═══ Data shown

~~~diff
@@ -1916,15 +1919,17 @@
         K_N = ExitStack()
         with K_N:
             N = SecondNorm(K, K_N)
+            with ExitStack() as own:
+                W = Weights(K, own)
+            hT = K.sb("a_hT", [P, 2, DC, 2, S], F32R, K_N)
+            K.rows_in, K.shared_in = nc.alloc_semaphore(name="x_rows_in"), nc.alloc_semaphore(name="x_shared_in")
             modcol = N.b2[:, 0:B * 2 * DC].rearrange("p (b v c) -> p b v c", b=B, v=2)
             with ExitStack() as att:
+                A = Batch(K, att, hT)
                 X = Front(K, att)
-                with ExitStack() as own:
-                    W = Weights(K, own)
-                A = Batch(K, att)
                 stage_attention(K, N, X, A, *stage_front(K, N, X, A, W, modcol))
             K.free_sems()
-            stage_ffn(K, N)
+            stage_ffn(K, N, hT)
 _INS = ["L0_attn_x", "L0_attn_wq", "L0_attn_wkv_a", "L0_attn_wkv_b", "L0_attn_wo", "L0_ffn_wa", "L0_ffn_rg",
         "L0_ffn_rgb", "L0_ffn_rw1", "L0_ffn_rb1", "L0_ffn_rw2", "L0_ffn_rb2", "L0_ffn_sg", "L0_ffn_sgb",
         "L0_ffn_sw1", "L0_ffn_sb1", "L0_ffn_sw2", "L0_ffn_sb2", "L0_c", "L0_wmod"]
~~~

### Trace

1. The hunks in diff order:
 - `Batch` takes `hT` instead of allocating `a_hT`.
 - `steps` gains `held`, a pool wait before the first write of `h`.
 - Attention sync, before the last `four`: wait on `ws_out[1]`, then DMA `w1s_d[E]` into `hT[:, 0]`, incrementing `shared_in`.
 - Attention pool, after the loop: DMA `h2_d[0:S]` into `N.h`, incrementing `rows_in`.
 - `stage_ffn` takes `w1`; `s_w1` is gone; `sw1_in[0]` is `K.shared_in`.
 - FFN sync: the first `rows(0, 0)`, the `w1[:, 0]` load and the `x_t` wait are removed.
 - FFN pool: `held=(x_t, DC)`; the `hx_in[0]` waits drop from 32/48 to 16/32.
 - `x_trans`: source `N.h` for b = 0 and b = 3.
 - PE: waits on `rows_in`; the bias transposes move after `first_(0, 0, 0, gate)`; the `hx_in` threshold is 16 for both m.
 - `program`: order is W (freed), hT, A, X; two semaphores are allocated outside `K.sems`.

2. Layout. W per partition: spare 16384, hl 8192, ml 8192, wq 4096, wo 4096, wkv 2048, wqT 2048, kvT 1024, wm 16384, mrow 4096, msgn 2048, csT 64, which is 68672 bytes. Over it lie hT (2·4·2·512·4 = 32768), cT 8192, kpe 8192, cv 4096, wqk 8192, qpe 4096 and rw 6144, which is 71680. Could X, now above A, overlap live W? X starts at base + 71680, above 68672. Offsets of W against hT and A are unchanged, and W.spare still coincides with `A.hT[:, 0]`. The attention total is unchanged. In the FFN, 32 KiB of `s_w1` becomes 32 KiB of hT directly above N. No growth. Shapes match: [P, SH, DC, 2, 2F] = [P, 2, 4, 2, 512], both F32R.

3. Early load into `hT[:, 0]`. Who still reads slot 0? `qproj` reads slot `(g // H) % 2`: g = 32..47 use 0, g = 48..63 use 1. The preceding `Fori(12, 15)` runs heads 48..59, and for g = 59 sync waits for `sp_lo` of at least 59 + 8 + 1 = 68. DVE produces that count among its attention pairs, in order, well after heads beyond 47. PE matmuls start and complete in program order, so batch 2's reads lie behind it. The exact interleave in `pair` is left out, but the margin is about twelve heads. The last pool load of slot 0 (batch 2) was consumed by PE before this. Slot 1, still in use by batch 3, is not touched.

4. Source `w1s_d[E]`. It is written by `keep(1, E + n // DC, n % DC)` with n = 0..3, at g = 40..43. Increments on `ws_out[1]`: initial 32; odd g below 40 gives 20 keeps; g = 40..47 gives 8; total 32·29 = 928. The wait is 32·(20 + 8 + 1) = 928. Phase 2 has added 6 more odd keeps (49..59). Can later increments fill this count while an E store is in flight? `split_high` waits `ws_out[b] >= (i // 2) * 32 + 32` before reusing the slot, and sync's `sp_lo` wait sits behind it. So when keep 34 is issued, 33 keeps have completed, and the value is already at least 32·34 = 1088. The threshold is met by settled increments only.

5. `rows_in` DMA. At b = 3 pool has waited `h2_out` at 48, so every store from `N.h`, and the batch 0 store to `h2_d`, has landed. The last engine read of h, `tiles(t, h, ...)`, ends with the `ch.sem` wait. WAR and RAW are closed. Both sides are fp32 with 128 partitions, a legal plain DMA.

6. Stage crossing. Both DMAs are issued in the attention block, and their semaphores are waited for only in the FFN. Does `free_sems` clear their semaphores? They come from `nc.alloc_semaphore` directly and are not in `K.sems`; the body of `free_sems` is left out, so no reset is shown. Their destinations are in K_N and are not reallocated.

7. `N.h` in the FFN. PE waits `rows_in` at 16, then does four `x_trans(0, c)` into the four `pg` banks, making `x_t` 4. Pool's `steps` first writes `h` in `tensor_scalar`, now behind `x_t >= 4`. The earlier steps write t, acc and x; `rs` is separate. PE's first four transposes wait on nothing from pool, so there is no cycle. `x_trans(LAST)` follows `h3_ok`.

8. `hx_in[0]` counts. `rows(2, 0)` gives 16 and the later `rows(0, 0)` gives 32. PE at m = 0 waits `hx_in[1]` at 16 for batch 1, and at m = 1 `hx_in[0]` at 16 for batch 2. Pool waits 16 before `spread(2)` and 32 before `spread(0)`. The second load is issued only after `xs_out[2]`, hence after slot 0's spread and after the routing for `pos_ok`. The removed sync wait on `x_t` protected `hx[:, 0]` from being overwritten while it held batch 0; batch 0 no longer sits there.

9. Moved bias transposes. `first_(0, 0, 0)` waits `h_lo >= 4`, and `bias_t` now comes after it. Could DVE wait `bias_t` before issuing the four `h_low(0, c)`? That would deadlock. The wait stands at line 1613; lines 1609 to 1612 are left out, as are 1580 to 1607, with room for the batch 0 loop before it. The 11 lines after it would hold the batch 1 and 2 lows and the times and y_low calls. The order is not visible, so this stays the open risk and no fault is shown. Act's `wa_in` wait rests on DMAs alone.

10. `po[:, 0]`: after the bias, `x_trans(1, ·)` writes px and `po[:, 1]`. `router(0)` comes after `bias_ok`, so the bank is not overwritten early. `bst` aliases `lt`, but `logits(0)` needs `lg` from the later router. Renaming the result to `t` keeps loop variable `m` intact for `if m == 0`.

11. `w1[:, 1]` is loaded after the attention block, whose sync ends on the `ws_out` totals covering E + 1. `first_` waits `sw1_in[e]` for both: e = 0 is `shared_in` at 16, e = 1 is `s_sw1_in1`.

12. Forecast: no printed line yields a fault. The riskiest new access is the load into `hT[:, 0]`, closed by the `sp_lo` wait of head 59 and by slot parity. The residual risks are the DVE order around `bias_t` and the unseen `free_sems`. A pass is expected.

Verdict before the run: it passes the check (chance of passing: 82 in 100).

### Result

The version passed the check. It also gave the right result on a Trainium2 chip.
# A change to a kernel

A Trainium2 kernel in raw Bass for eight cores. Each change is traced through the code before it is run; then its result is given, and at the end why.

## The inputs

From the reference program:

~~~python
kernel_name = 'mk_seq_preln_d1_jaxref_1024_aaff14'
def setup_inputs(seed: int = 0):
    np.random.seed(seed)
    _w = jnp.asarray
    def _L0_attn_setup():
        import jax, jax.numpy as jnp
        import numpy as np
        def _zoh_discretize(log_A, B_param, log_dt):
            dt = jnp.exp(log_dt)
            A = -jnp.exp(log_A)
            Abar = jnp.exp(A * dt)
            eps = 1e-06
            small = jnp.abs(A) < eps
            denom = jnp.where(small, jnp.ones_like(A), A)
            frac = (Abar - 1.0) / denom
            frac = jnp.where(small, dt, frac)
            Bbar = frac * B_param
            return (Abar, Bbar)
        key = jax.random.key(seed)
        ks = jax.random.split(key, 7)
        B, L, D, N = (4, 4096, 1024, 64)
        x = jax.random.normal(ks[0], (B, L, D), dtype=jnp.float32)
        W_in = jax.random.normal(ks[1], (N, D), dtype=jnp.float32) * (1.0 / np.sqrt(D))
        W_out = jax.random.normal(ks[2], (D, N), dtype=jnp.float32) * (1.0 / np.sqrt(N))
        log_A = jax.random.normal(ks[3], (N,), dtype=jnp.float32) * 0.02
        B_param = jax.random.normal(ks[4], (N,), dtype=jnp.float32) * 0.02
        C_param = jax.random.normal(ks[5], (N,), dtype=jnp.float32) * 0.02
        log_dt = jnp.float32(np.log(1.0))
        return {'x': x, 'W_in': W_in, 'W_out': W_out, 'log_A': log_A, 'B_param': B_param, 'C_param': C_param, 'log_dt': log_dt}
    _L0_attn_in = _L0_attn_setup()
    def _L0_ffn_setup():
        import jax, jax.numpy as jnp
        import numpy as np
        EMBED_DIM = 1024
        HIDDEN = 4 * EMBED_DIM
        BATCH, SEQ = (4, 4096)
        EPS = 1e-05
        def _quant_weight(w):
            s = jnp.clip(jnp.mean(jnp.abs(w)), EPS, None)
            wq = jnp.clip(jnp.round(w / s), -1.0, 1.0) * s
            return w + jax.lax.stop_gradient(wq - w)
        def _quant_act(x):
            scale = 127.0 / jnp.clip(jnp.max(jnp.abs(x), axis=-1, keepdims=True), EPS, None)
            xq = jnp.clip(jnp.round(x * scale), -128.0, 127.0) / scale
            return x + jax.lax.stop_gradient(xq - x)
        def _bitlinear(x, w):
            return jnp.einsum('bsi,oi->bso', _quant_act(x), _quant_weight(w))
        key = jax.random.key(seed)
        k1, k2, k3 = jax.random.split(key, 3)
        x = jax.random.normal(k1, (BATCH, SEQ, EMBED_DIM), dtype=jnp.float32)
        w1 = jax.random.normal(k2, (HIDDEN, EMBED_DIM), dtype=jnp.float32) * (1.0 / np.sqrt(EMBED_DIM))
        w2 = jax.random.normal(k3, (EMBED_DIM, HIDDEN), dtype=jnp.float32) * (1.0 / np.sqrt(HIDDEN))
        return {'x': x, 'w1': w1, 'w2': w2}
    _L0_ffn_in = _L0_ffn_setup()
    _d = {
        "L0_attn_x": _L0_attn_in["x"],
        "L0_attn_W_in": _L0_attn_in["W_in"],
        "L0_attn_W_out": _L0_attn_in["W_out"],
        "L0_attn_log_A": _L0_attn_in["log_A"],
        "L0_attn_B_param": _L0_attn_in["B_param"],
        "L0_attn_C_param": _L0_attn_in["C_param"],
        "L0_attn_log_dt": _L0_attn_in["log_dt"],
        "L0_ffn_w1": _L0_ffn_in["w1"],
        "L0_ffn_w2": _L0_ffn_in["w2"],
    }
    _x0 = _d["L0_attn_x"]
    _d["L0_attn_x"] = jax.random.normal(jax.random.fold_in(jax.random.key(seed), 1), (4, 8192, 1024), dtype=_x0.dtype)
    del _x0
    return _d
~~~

══════
═══ Data shown

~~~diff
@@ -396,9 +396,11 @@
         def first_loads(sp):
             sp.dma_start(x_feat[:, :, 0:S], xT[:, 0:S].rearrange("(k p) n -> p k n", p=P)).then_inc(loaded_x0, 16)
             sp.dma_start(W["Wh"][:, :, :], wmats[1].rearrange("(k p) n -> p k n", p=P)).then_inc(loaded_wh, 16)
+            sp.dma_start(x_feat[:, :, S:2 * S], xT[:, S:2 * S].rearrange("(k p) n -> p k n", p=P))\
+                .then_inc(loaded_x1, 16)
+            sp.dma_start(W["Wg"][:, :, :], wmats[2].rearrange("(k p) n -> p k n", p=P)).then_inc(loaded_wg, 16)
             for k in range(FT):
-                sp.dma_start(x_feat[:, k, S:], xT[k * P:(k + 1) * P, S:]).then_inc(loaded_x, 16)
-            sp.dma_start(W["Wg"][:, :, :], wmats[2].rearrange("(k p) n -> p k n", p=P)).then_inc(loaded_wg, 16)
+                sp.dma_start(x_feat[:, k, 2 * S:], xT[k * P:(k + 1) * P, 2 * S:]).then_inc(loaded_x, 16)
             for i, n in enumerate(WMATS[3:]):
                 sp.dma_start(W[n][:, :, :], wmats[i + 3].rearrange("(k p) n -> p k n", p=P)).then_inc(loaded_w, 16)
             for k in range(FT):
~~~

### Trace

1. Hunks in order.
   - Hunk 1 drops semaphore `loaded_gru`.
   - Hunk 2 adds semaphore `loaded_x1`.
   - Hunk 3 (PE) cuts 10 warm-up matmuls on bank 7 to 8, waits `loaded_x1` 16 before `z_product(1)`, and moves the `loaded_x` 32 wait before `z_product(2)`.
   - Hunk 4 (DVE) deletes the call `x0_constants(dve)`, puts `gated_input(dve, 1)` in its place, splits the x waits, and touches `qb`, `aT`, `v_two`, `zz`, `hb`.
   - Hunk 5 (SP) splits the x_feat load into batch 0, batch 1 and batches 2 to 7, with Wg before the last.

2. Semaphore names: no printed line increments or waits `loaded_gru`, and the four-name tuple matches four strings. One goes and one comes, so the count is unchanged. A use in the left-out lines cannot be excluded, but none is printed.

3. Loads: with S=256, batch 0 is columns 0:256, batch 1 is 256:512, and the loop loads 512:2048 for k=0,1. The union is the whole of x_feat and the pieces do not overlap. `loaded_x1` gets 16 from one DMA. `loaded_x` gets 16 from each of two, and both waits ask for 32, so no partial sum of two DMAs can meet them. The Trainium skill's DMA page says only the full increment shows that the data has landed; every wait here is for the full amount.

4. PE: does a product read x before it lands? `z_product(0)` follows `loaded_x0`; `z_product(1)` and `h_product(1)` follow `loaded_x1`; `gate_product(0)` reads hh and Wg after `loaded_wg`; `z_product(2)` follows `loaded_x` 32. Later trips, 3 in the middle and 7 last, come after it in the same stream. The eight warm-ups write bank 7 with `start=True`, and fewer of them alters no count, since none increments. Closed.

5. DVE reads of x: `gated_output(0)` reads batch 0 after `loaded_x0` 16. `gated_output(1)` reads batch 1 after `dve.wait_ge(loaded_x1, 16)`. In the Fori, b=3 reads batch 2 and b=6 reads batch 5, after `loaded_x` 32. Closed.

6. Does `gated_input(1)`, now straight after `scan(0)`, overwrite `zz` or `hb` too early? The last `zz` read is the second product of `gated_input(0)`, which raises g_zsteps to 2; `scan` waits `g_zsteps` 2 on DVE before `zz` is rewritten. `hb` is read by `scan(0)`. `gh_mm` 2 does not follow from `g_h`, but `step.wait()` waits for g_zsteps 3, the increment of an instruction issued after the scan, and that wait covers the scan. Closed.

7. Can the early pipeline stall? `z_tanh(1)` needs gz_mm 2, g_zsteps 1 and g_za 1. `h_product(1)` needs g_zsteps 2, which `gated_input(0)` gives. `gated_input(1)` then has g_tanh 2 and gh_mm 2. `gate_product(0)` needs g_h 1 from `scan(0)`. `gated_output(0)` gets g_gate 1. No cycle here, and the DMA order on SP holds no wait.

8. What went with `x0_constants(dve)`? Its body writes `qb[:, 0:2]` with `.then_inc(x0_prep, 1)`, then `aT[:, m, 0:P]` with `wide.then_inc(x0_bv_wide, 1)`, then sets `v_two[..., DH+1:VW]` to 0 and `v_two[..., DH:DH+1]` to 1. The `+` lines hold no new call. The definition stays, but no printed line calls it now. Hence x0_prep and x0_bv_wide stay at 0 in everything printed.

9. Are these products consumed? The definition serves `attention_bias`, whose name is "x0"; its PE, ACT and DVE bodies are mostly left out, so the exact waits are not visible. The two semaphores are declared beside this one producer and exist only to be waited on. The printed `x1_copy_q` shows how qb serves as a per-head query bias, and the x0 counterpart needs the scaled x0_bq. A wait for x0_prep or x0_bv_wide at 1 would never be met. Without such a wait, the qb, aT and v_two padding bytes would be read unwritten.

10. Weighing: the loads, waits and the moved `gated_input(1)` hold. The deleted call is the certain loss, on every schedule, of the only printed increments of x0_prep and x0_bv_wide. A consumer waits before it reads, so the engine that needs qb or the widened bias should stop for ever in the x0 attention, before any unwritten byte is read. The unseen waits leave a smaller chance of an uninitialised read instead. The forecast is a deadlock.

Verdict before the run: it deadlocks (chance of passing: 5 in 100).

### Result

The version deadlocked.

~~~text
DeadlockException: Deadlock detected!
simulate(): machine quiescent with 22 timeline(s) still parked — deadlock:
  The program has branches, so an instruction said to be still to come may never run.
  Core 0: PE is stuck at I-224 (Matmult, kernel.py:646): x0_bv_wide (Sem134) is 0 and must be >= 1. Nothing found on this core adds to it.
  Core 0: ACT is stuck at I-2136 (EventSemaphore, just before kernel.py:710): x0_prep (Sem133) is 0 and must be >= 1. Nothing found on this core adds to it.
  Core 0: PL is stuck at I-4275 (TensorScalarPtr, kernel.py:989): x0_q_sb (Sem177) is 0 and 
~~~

══════
═══ Data shown

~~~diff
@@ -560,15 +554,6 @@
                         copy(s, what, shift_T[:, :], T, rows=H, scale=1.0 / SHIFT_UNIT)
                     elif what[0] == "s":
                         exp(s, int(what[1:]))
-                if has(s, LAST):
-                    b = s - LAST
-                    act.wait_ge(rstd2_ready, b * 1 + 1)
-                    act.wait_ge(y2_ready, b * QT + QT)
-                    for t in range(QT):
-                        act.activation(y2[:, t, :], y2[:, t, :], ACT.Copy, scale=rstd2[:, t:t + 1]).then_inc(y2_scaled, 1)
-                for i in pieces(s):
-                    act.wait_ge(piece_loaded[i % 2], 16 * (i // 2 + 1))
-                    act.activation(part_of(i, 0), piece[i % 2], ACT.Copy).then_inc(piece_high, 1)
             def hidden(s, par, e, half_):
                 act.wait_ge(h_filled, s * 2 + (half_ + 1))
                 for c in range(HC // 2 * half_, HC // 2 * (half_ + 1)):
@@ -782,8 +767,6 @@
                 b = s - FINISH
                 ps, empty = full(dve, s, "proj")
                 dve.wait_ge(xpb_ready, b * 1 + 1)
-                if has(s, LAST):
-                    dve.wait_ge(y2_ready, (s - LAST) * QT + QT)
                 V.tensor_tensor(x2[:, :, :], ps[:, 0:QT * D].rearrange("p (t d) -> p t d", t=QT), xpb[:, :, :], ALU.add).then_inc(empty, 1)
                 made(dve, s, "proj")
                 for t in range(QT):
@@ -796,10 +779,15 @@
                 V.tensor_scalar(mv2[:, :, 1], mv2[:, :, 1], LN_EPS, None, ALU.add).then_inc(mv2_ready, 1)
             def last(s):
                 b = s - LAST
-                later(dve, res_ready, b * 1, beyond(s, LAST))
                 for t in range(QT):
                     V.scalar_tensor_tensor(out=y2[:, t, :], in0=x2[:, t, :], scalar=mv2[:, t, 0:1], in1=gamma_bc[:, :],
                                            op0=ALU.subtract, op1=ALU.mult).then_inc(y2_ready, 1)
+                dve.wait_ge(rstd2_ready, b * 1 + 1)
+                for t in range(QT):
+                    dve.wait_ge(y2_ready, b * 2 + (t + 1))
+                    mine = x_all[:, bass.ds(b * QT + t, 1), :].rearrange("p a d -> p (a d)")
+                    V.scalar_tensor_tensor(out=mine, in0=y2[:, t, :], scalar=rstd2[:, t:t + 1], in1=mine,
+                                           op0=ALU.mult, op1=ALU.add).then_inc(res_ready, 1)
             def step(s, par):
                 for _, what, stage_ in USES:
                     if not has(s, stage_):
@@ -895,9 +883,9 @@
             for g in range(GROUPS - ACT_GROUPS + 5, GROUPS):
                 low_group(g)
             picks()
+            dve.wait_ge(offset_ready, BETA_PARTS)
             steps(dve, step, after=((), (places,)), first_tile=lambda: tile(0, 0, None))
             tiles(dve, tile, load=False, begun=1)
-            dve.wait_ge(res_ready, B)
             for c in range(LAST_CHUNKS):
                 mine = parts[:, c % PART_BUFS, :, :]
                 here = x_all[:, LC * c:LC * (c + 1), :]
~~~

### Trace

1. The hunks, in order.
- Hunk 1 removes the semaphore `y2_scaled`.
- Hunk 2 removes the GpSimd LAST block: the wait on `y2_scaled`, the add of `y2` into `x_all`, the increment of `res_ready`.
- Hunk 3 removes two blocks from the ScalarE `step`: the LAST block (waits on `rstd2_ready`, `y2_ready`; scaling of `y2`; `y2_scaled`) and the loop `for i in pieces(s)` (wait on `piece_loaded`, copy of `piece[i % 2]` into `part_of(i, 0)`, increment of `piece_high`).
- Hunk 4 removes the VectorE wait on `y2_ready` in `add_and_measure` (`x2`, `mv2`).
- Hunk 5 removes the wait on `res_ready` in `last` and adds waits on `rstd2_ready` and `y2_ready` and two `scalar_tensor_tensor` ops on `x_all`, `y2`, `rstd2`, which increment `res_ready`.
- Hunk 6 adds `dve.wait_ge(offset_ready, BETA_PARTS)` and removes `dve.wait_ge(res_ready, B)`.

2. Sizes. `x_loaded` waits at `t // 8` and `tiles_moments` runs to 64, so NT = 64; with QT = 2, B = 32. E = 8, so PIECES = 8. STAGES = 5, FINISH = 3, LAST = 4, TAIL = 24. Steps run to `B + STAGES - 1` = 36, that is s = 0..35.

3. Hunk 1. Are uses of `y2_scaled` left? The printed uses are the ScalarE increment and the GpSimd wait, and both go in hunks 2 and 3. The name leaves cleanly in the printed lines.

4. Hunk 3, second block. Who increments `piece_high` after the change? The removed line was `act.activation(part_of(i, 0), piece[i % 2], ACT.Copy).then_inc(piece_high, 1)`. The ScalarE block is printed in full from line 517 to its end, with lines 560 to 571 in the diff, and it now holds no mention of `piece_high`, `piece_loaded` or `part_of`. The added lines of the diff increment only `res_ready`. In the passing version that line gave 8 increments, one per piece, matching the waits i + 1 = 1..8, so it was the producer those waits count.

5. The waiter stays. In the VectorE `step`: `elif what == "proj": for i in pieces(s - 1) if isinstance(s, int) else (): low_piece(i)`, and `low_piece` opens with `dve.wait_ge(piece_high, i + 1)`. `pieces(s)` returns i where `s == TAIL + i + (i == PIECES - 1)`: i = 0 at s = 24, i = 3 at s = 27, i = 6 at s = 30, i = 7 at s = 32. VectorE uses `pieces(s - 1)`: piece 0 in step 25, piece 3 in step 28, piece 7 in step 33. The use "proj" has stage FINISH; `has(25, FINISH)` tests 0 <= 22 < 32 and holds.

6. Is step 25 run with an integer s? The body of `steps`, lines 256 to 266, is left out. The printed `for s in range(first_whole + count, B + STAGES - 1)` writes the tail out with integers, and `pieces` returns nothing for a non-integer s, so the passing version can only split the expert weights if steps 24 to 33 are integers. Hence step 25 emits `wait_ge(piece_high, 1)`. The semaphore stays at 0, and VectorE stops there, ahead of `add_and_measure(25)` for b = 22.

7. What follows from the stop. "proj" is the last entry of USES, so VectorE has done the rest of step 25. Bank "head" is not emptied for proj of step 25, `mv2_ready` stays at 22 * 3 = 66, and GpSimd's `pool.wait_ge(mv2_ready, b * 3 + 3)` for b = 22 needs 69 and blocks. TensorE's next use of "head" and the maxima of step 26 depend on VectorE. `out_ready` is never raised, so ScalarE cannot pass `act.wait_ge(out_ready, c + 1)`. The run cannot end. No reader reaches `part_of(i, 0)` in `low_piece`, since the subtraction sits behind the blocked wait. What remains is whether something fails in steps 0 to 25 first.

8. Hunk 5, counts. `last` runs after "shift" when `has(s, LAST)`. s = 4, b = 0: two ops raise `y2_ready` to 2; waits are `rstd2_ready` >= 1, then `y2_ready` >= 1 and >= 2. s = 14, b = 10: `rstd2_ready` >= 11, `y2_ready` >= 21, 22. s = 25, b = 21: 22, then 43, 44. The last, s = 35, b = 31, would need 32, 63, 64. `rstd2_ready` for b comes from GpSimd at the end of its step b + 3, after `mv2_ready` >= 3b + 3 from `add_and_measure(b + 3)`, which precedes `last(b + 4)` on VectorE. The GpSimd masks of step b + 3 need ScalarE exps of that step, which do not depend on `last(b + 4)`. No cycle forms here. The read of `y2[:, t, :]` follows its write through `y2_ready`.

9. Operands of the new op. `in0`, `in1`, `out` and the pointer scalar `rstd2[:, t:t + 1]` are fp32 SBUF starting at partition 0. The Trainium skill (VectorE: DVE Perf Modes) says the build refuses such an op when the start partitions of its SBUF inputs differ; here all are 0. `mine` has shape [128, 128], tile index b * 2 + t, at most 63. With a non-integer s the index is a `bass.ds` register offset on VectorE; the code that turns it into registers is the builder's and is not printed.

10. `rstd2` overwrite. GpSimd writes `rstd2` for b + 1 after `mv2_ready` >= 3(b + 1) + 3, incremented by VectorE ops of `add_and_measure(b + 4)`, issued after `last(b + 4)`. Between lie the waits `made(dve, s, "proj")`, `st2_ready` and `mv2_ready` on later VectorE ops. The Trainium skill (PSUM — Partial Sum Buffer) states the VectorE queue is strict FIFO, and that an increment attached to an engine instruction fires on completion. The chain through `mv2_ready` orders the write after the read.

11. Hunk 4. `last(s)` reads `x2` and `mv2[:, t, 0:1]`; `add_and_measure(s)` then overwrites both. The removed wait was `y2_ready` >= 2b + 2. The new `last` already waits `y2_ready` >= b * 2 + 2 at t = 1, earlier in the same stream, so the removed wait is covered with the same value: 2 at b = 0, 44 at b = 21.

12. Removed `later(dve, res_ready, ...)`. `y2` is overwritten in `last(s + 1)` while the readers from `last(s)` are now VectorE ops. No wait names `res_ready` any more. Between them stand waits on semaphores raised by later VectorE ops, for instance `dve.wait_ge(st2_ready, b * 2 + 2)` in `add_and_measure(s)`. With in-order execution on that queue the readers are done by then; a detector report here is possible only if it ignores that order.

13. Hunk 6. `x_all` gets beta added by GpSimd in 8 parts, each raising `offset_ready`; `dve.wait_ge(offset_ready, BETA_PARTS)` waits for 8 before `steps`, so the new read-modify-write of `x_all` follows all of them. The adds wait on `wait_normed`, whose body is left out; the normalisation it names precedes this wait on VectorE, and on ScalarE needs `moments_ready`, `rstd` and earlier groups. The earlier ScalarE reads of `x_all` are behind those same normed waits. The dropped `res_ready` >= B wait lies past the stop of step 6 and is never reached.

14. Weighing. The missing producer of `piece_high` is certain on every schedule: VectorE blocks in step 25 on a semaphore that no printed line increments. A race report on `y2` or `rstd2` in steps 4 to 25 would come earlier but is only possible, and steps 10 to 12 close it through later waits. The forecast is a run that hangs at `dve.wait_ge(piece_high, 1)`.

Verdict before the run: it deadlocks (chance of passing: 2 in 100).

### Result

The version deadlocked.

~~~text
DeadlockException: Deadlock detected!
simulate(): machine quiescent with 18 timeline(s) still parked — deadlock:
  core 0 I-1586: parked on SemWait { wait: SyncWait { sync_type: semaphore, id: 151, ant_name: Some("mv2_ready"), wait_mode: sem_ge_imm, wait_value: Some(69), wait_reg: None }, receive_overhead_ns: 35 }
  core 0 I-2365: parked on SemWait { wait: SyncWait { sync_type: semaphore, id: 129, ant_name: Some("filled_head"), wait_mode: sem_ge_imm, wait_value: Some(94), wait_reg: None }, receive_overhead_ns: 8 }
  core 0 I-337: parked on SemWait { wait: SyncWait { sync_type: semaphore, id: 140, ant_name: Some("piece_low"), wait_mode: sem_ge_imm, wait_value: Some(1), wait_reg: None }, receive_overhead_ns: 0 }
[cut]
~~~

══════

- Problem to solve -
Please state how many lines in the records contain the word "takes", and give only that number.

- Solution below -
2